Lexus Real Estate Group, Inc., and H. Jay Snider, plaintiffs, appeal the district court’s grant of summary judgment in favor of Bullitt County Bank, dismissing their claims on res judicata grounds having already been litigated in an Indiana action. We find that res judicata cannot bar these claims in federal court. Accordingly, the district court’s decision to grant summary judgment to the Bank on res judicata grounds is REVERSED, and this case is REMANDED for further proceedings.

I.

At some point prior to 2001, Bullitt County Bank had financed the development of a subdivision in Clark County, Indiana by Emerald Development, Inc. The subdivision was then known as Norwestwood. In 2001, Emerald stopped developing the subdivision, which caused the Bank’s loan officer, Charles Darst, to investigate. Darst became concerned that Emerald would not be able to repay its loans with the Bank. Darst and Emerald’s president and sole owner, John Marshall, agreed that they would both look for a buyer to take over the development.

*353 Eventually, on May 29, 2001, Snider and another partner entered into an option agreement to purchase the subdivision directly from Emerald. Snider and his partner both assigned their option to purchase the subdivision to Lexus Real Estate Group, Inc., on July 21, 2001. Snider was Lexus’s president.

• That same month, Snider contacted Darst regarding the Bank’s possible financing of Lexus’s purchase of the property. Darst met with Snider, his partner, and Allan Applegate, Lexus and Snider’s attorney. Following the meeting, Apple-gate provided Darst with updates regarding Lexus’s plans for the purchase and development of the subdivision.

On September 25, 2001, Emerald conveyed the subdivision to Lexus by quit claim deed and corporate warranty deed. On the same day, Lexus executed and delivered to the Bank a promissory note in the amount of $543,762 with interest. That note was secured by a mortgage on the subdivision in favor of the Bank and a commercial guaranty agreement signed by Snider individually. Emerald did not receive any cash through the transaction; in effect, Lexus agreed to take over the Bank’s original loan to Emerald. According to Lexus, the Bank was able to keep current a development loan that otherwise would have gone into default.

After purchasing the subdivision, Lexus went forward with developing it. Unfortunately, development costs began to exceed the estimated expenses. According to Lexus this was due to the Bank’s misrepresentations regarding the presence of ground rock on the property, which greatly increases the cost of digging basements and causes major septic system problems. Lexus alleges that the Bank assured it that each lot in the subdivision had a septic permit or a soil test for septic-permit approval and that there was no ground rock on the property.

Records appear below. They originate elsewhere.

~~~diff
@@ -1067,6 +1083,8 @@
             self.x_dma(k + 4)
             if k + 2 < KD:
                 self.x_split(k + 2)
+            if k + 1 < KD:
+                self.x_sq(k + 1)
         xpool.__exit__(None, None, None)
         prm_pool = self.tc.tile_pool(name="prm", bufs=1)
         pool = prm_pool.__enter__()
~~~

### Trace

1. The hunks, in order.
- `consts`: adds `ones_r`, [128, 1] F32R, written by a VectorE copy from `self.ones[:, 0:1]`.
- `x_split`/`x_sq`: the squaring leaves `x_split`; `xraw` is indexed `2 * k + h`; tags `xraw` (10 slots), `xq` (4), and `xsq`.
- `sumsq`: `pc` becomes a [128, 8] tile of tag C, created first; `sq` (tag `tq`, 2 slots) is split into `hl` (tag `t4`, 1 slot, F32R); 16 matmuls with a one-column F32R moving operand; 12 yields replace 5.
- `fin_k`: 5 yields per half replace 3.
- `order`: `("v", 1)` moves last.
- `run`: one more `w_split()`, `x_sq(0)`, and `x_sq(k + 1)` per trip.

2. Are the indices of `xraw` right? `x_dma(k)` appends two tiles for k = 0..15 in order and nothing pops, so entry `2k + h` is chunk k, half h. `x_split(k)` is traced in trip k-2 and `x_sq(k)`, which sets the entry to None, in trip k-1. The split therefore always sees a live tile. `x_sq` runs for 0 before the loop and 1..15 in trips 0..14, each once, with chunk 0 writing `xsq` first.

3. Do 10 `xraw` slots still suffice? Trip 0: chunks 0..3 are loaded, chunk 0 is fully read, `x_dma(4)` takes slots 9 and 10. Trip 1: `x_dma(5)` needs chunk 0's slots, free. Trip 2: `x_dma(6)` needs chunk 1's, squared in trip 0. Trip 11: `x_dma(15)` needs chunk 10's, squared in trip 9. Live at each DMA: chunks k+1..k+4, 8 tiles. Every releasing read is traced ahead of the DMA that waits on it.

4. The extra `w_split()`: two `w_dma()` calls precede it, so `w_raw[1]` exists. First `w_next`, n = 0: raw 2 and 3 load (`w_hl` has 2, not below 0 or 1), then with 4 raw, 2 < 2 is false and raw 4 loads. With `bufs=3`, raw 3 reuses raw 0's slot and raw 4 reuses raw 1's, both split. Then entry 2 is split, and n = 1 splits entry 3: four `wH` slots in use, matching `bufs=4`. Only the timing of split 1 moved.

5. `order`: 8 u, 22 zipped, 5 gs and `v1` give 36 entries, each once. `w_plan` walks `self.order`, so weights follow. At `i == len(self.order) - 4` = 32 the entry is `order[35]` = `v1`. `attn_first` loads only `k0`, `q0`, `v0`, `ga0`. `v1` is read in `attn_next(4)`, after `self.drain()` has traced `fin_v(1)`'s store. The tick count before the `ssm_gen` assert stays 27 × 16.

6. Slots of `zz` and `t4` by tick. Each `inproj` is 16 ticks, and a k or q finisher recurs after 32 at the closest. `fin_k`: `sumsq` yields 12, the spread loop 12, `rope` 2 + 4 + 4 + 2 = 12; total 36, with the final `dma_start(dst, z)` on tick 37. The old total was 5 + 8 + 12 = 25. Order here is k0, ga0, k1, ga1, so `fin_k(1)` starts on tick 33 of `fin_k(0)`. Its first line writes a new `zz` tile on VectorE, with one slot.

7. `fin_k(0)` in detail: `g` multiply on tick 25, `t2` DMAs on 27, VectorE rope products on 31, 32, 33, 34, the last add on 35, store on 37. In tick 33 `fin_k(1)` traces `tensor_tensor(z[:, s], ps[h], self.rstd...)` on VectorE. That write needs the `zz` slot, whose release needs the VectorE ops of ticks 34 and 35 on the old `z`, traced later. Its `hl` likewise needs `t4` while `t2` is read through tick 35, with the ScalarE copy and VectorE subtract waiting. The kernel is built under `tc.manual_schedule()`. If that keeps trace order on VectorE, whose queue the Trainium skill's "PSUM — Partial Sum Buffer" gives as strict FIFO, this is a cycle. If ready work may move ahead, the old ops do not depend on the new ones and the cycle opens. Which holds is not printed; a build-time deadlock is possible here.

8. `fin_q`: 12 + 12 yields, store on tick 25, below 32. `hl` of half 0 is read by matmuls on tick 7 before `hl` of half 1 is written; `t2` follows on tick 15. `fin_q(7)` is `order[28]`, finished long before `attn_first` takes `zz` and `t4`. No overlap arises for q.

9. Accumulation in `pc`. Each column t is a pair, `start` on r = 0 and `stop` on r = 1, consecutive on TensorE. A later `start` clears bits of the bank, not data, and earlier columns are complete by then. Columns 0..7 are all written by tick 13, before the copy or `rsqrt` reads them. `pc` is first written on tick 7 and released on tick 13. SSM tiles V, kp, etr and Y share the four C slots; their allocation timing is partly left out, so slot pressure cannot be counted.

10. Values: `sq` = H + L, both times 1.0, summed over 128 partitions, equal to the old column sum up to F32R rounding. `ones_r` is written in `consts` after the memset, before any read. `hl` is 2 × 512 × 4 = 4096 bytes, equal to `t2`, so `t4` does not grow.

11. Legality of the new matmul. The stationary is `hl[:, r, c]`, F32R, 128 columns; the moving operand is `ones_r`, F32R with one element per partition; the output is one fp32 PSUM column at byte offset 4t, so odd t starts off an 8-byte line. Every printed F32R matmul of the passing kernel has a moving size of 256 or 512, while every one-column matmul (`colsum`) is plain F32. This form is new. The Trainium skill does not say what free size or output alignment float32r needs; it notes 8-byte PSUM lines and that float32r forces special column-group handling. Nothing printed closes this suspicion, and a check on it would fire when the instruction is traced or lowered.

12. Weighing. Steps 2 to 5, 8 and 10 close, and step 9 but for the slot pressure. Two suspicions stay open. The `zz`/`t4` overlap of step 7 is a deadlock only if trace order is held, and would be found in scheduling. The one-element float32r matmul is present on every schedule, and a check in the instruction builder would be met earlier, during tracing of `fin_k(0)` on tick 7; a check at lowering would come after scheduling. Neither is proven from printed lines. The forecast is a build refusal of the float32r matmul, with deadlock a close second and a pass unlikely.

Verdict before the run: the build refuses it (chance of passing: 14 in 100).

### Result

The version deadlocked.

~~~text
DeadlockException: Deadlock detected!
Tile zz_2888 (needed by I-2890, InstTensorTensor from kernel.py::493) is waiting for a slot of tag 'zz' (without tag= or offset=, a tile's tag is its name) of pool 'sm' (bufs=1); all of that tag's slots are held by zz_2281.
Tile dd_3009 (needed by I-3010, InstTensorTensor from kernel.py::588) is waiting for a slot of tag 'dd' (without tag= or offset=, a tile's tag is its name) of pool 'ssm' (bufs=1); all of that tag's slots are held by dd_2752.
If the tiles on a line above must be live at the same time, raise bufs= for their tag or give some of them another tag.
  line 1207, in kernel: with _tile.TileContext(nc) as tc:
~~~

In 2002 the Bank offered additional financing for the development. On July 30, 2002, Lexus executed and delivered to the Bank a second promissory note in the principal amount of $903,108, with interest. This note paid off the outstanding balance on the previous loan, as well as two other loans to Lexus. This second note was secured by another mortgage on the subdivision and a commercial guaranty agreement signed by Snider individually.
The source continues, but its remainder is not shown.